Look for the word "forecast" in the records, and copy each line where it appears.

• Record excerpts:
--*--
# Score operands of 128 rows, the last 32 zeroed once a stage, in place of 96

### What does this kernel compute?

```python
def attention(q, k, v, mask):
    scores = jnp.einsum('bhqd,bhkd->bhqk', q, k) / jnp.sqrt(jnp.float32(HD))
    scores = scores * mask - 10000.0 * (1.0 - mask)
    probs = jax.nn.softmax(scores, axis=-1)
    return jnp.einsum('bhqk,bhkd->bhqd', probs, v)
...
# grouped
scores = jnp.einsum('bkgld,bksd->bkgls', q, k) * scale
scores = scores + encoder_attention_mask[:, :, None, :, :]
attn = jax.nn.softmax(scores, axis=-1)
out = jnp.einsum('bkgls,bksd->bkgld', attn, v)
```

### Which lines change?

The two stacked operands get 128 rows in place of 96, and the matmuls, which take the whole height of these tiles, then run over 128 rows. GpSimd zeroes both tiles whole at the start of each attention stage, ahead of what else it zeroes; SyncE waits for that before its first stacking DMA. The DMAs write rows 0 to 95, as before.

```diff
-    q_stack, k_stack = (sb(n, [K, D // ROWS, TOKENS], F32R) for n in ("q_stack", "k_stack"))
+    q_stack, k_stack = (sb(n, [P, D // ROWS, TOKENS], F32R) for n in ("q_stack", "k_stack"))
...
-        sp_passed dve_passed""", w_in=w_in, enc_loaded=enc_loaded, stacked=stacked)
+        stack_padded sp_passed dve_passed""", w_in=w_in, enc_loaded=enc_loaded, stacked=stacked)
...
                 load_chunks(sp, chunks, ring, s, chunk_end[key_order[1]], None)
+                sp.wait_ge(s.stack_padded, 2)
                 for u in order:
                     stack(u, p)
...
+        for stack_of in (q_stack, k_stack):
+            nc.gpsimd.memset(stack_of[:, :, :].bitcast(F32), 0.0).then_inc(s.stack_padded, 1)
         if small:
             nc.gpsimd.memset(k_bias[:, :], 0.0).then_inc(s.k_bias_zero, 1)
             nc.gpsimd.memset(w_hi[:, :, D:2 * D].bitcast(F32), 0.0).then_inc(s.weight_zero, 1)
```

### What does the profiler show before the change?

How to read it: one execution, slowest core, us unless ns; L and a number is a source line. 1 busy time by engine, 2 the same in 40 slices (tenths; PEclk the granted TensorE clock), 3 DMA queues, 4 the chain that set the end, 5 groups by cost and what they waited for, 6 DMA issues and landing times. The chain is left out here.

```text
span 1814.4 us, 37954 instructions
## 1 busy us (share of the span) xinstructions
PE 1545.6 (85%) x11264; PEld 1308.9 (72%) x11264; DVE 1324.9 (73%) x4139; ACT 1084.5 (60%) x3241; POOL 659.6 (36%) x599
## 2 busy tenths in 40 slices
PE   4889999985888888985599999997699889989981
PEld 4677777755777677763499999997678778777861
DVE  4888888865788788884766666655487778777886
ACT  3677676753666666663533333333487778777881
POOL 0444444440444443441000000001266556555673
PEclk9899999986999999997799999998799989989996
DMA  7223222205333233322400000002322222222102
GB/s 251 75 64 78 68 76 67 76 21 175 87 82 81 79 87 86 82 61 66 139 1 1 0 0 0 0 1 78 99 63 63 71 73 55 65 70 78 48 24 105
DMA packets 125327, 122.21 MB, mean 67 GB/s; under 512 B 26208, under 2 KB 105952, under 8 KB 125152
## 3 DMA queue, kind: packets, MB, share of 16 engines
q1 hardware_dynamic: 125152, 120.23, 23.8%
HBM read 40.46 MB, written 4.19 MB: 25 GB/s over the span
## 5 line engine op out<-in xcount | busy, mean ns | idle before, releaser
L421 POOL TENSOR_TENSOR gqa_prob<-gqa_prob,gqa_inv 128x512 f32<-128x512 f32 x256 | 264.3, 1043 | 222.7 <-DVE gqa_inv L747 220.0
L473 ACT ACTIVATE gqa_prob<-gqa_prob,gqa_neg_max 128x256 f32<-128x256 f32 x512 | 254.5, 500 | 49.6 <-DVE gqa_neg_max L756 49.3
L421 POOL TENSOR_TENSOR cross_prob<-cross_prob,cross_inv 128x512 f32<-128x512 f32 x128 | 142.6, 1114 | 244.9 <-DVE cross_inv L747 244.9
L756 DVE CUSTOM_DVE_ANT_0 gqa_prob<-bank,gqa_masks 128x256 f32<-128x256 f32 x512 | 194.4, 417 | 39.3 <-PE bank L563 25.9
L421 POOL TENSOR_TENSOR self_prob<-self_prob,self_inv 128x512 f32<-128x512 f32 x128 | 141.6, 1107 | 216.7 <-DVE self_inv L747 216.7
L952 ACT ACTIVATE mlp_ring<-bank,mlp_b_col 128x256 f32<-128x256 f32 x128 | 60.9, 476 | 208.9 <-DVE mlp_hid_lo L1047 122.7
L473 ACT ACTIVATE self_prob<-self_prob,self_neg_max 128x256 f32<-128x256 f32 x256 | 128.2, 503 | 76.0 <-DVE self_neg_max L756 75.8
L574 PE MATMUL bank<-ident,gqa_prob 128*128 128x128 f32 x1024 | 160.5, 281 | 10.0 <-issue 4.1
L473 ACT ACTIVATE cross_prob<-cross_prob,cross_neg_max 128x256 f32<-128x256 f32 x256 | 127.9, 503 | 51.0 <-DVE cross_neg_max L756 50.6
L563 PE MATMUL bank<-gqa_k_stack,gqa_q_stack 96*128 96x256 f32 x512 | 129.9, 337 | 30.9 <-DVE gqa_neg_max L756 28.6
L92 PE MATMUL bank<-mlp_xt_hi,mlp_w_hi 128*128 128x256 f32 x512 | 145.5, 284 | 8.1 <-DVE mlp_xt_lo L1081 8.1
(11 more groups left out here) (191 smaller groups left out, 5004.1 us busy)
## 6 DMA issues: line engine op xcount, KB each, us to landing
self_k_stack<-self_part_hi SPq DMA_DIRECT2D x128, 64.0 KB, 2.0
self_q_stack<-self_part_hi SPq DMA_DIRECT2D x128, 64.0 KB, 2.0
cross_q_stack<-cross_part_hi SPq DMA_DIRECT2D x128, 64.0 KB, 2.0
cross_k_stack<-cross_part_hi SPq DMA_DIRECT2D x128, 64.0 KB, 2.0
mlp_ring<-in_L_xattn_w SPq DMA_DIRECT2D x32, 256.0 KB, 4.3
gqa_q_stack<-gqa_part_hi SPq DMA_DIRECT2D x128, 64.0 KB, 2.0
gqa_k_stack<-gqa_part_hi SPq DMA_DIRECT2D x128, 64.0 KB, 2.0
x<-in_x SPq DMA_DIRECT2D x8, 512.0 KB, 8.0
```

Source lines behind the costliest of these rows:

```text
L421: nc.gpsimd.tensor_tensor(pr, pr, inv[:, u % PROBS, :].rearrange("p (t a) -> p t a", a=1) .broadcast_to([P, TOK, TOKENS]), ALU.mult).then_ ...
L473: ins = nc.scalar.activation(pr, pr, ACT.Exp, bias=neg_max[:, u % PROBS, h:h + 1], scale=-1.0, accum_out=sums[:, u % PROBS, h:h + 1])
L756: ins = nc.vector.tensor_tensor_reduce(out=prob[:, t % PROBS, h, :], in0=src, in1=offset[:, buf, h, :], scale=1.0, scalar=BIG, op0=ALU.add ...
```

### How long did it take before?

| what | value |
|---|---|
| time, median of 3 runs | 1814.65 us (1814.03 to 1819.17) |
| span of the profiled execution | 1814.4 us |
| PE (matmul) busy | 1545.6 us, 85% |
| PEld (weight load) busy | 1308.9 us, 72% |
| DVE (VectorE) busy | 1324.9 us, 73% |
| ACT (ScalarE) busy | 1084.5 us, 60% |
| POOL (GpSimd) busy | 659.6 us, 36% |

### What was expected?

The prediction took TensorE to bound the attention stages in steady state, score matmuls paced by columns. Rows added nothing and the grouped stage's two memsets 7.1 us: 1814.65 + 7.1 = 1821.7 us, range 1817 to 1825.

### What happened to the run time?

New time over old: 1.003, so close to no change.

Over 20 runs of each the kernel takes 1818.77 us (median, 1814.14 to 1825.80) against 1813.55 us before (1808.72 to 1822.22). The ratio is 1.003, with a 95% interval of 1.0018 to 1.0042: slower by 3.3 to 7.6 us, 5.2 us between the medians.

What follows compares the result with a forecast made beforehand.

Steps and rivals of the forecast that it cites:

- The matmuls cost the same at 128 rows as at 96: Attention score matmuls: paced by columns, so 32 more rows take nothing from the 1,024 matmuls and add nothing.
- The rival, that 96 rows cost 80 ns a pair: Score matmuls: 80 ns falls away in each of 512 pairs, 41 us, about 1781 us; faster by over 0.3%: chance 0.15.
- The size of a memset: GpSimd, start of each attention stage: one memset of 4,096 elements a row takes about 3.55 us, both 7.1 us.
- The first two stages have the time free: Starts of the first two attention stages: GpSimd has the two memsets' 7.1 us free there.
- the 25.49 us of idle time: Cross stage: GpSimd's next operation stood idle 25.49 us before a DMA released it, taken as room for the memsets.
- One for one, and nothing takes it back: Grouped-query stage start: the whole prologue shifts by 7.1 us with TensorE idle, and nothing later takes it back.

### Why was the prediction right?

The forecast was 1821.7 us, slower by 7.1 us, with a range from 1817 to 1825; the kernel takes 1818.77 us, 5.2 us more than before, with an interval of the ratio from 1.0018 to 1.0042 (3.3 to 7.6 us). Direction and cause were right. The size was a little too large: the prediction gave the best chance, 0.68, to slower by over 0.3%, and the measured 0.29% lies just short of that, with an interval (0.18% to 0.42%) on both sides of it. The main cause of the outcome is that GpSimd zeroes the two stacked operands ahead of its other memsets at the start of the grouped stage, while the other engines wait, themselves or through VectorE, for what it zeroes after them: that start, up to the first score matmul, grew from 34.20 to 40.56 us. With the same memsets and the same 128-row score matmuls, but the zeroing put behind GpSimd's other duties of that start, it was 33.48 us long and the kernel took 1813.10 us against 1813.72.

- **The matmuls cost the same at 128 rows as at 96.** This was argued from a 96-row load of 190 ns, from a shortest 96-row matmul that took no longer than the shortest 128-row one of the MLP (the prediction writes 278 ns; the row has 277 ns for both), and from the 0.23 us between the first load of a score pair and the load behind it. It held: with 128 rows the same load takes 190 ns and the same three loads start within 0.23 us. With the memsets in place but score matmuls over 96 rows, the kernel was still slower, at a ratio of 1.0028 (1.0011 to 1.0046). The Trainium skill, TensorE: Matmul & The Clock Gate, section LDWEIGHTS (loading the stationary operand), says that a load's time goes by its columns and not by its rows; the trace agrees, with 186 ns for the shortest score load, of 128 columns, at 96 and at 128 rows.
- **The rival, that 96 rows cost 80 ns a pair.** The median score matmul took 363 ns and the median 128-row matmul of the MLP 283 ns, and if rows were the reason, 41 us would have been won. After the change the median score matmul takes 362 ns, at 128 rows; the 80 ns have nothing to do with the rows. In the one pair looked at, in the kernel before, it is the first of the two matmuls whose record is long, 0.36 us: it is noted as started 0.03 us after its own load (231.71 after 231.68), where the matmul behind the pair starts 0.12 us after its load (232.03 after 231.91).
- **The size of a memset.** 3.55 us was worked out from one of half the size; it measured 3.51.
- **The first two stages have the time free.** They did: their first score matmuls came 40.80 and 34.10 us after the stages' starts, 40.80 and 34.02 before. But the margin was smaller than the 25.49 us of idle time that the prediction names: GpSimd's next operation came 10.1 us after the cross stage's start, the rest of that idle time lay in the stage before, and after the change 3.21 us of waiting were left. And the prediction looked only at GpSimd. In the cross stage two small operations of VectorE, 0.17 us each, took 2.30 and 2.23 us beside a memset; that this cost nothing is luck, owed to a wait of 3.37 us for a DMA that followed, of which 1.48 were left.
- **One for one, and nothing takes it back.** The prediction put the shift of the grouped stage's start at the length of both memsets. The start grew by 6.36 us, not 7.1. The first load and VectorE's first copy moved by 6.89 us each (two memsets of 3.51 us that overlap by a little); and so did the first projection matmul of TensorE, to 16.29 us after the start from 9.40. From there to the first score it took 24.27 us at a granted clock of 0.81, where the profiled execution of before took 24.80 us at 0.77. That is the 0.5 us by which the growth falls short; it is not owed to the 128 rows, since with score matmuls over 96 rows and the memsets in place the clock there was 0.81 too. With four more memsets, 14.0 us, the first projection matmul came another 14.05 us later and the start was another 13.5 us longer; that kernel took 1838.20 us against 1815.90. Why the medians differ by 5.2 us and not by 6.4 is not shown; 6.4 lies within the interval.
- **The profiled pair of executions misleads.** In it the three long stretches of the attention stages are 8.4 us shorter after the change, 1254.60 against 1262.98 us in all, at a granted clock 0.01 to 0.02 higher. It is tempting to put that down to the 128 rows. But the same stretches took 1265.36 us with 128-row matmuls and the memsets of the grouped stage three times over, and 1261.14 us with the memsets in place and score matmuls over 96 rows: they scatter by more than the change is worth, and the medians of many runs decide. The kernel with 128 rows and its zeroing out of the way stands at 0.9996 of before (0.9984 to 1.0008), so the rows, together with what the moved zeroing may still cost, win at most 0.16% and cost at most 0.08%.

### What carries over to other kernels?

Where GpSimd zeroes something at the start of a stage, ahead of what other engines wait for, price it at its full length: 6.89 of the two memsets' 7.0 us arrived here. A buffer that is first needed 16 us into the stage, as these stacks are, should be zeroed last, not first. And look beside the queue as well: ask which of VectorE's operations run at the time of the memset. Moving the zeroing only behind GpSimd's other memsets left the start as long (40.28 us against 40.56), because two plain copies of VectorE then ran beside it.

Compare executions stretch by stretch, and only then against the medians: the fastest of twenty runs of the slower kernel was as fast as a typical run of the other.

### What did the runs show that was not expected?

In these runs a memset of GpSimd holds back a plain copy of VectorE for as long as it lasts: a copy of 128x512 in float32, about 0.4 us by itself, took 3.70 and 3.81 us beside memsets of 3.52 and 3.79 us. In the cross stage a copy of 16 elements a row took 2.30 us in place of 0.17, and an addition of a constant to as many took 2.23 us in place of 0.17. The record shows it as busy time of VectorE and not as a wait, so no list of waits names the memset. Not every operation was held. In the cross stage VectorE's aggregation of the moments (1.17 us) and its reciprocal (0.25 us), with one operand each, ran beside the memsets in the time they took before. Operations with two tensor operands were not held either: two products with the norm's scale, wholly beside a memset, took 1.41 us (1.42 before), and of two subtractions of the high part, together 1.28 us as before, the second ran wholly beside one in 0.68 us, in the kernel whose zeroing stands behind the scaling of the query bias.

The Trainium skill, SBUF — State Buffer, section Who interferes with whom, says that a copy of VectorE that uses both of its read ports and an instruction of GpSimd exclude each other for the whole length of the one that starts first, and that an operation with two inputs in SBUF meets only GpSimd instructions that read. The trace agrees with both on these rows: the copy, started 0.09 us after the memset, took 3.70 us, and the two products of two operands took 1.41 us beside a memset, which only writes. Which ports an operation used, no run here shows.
--*--
• Exercise solution:
What follows compares the result with a forecast made beforehand.
Steps and rivals of the forecast that it cites:
The forecast was 1821.7 us, slower by 7.1 us, with a range from 1817 to 1825; the kernel takes 1818.77 us, 5.2 us more than before, with an interval of the ratio from 1.0018 to 1.0042 (3.3 to 7.6 us). Direction and cause were right. The size was a little too large: the prediction gave the best chance, 0.68, to slower by over 0.3%, and the measured 0.29% lies just short of that, with an interval (0.18% to 0.42%) on both sides of it. The main cause of the outcome is that GpSimd zeroes the two stacked operands ahead of its other memsets at the start of the grouped stage, while the other engines wait, themselves or through VectorE, for what it zeroes after them: that start, up to the first score matmul, grew from 34.20 to 40.56 us. With the same memsets and the same 128-row score matmuls, but the zeroing put behind GpSimd's other duties of that start, it was 33.48 us long and the kernel took 1813.10 us against 1813.72.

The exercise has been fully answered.